Ein Gruß an das lange Leben aus Tropea, Scilla und Diamante
Ein Schritt auf Pflastersteinen, la passeggiata winkt,
wenn sanft im Abendwinde das Meer in Gold versinkt. Man geht durch steile Gassen, ganz ohne Hast und Eile, Bewegung schenkt dem Leben die schönste aller Weile.
Das tiefe Blau des Meeres, das an die Klippen schlägt, atmet man im Winde, der Salz und Heilung trägt. Die Wellen klingen leise, das Ufer murmelt sacht und fegt den Alltagskummer fort mit seiner Meeresmacht.

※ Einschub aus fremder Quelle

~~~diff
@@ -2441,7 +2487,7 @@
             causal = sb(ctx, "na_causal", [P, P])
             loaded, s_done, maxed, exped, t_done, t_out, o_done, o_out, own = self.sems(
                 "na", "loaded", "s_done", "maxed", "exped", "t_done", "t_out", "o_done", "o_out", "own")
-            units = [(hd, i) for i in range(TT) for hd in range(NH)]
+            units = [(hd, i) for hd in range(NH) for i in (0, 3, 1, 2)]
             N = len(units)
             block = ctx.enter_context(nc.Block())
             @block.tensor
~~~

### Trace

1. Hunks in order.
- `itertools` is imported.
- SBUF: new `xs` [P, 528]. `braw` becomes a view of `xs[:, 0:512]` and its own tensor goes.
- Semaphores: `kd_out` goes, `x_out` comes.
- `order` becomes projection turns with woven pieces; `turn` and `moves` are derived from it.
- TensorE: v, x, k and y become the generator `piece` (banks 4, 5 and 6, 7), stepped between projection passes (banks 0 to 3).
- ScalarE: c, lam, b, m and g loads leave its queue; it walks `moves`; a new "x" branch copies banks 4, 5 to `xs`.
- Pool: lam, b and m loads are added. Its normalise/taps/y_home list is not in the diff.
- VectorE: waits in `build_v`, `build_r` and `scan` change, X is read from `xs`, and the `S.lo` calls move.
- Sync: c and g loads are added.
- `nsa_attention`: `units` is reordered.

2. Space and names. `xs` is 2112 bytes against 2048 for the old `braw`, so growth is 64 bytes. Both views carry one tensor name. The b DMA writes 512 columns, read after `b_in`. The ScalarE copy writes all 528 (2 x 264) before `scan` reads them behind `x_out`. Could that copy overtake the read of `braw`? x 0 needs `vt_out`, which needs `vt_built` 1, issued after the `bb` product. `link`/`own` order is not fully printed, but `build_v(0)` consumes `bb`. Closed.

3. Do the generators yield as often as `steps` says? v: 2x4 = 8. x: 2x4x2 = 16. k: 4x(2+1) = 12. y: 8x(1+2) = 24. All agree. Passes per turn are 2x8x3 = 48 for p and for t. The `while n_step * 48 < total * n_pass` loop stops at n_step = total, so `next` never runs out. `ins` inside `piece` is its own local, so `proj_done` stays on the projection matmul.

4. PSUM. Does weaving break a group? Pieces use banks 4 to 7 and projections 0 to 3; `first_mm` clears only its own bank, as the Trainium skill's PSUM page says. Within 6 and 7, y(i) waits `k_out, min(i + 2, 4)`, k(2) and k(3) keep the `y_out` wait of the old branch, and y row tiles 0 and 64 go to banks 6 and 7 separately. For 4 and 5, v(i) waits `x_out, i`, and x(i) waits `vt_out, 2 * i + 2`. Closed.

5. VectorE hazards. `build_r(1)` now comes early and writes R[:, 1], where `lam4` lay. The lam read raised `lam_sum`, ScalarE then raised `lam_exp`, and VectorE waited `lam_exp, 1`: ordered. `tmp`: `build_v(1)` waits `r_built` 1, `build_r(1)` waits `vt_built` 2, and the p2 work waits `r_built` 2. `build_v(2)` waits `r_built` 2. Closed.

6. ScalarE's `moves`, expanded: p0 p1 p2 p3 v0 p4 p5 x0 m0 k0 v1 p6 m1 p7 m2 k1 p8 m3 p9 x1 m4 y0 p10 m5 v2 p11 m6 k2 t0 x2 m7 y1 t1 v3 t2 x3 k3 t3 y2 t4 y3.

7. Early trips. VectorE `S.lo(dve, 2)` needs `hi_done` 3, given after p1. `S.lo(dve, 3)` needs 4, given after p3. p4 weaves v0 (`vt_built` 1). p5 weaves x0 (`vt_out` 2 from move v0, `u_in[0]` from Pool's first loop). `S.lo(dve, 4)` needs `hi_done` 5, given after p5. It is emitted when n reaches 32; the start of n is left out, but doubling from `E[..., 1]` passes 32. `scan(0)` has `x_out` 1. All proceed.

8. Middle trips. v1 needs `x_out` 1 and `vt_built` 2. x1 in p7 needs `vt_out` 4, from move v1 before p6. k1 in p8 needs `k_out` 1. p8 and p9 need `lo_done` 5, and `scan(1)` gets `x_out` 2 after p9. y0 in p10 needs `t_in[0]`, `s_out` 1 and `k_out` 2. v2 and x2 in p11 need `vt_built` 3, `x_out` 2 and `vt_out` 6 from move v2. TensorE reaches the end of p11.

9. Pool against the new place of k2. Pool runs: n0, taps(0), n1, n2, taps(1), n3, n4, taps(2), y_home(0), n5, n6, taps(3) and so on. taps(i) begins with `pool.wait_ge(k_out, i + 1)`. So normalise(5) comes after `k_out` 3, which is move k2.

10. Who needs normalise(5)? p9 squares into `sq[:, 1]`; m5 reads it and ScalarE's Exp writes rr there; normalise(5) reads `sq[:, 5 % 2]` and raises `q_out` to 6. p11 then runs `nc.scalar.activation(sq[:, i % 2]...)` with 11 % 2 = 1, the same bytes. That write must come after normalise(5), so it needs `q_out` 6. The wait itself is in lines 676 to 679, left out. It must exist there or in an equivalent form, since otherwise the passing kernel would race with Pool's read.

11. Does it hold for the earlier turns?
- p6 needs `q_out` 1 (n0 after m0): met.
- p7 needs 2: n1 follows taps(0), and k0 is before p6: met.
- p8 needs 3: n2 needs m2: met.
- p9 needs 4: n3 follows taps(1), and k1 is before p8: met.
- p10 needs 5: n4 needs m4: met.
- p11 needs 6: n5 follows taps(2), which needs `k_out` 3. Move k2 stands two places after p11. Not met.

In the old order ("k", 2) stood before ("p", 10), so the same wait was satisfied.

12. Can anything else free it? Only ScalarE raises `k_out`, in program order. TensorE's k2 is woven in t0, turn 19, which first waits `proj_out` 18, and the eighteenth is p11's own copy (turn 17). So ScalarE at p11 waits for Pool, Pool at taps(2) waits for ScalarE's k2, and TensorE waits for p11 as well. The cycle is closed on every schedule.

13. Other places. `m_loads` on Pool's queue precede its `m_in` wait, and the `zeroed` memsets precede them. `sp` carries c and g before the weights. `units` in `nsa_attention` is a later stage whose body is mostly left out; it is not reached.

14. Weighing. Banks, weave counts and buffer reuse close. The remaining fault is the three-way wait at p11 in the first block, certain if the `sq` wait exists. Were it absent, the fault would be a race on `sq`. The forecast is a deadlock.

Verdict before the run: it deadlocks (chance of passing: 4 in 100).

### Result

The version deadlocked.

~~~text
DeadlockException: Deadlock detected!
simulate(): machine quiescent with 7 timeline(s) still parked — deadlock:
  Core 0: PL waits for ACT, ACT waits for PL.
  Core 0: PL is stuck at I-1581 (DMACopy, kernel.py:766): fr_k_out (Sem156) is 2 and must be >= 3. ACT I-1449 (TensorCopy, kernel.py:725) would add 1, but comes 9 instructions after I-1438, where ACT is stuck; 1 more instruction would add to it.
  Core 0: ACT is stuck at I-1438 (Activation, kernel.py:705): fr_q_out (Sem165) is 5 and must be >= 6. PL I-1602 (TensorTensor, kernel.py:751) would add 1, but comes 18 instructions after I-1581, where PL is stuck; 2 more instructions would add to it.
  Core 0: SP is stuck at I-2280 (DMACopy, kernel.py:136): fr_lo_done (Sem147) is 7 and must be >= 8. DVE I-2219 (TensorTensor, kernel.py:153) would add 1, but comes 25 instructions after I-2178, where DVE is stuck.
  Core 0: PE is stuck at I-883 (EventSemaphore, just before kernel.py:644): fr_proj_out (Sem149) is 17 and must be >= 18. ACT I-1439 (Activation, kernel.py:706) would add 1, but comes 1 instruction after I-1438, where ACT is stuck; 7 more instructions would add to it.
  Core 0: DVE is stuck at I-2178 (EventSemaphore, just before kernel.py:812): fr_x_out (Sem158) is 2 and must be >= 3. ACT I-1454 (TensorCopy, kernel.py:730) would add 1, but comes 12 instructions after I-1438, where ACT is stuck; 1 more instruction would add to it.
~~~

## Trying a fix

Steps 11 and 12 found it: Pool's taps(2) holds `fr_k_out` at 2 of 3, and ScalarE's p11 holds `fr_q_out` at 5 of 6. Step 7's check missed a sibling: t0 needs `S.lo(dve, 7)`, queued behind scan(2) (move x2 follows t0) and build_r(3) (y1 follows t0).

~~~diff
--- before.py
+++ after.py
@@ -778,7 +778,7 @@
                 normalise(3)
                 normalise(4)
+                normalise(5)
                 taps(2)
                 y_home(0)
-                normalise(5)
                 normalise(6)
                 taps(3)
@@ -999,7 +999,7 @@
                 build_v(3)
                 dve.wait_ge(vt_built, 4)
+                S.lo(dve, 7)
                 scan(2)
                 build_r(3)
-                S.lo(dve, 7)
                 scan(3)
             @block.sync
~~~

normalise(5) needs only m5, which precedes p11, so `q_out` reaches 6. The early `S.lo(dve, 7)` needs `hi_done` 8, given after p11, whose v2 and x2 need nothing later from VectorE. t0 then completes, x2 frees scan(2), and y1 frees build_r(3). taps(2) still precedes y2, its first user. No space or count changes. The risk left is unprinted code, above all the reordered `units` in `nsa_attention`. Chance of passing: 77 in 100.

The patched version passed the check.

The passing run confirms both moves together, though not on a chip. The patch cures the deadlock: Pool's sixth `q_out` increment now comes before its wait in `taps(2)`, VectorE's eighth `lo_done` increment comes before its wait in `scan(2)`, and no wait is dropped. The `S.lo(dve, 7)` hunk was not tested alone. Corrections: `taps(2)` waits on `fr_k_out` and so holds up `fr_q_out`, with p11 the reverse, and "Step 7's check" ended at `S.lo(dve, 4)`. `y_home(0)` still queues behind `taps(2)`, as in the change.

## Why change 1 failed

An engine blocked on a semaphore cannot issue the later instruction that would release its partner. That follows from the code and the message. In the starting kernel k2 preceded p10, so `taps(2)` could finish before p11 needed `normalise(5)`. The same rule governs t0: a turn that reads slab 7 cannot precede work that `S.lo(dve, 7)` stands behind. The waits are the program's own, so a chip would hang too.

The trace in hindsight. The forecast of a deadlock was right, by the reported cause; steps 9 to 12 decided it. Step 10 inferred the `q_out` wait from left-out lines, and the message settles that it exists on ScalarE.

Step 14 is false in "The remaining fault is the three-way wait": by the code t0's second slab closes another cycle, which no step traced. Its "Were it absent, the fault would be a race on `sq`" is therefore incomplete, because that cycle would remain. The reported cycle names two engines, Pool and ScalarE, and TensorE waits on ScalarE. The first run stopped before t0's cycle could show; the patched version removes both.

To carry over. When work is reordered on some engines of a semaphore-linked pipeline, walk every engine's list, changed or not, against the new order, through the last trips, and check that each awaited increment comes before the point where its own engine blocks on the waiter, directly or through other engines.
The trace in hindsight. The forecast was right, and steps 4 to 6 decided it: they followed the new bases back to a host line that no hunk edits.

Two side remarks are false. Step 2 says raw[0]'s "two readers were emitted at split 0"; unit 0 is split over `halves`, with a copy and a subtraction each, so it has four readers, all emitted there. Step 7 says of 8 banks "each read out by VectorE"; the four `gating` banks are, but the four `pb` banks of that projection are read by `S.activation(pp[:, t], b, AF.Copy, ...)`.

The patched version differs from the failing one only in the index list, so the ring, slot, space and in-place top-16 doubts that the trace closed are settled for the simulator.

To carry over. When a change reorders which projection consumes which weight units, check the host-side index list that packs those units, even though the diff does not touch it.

Hoch oben auf den Felsen liegt weiß Tropeas Pracht,
wo Santa Maria auf ihrem Throne wacht. Der Blick schweift in die Ferne, weit über Meer und Land, und lässt die Seele atmen am hohen Felsenrand.
In der cucina duftet, was frisch das Netz beschert,
wo scharfes peperoncino das Blut mit Feuer nährt.
Die rote cipolla glänzt süß im Abendlicht,
wenn man beim Blick aufs Wasser von alten Zeiten spricht.
An der Riviera dei Cedri liegt Diamantes Pracht,
wo Zitrusblüten duften in warmer Sommernacht.
Der goldne Cedro leuchtet schwer und duftend am Geäst, während ein Hauch von Frische uns la vita feiern lässt.
Am Tisch beim pranzo sitzen die Lieben Hand in Hand, die famiglia webt ein starkes, unzerreißbares Band. Man redet, lacht und scherzt, bis Einsamkeit verfliegt, weil in der Gemeinschaft das Herz den Kummer besiegt.
Basta! ruft die Stimme, wenn der Magen Sättigung spürt, weil Maß und kluger Sinn uns durch den Genuss geführt. Man kostet all die Gaben, doch kennt dabei das Maß und hört das Meer noch rauschen hinaus bis auf die Straß’.
Ein Schluck vom tiefen Cirò, der im Pokale blinkt,
während die Sonne purpurn im weiten Meere sinkt.
Salute! tönt es leise, mit Maß und Sinn getrunken,
ist man im stillen Glück des Augenblicks versunken.
Il riposo ruft am Mittag, die Welt hält inne sacht, wenn über heißen Klippen die Sonne flimmernd wacht. Vom nahen Strand her zieht ein kühler Wind entgegen, dolce far niente schenkt dem müden Geist den Segen.
In Scillas alten Gassen, wo Charybdis einst gedroht,
wiegt Chianalea leise das bunte Fischerboot.
Dort, wo die Häuser kühn am wilden Wasser stehn,
lässt sich die Kunst der Ruhe bis heute deutlich sehn.
Auf der belebten piazza, den caffè in der Hand,
schaut man hinaus aufs Wasser und weit zum fernen Strand. Amici für ein Leben, die durch die Jahre gehn, lassen uns selbst im Alter niemals einsam stehn.
So feiert man la vita, das Dasein rau und rein, an Kalabriens Küsten darf das Herz ganz bei sich sein. Die Jahre ziehn vorüber, das Meer hält uns in Schwung, la dolce vita hält das Herz bis ins hohe Alter jung.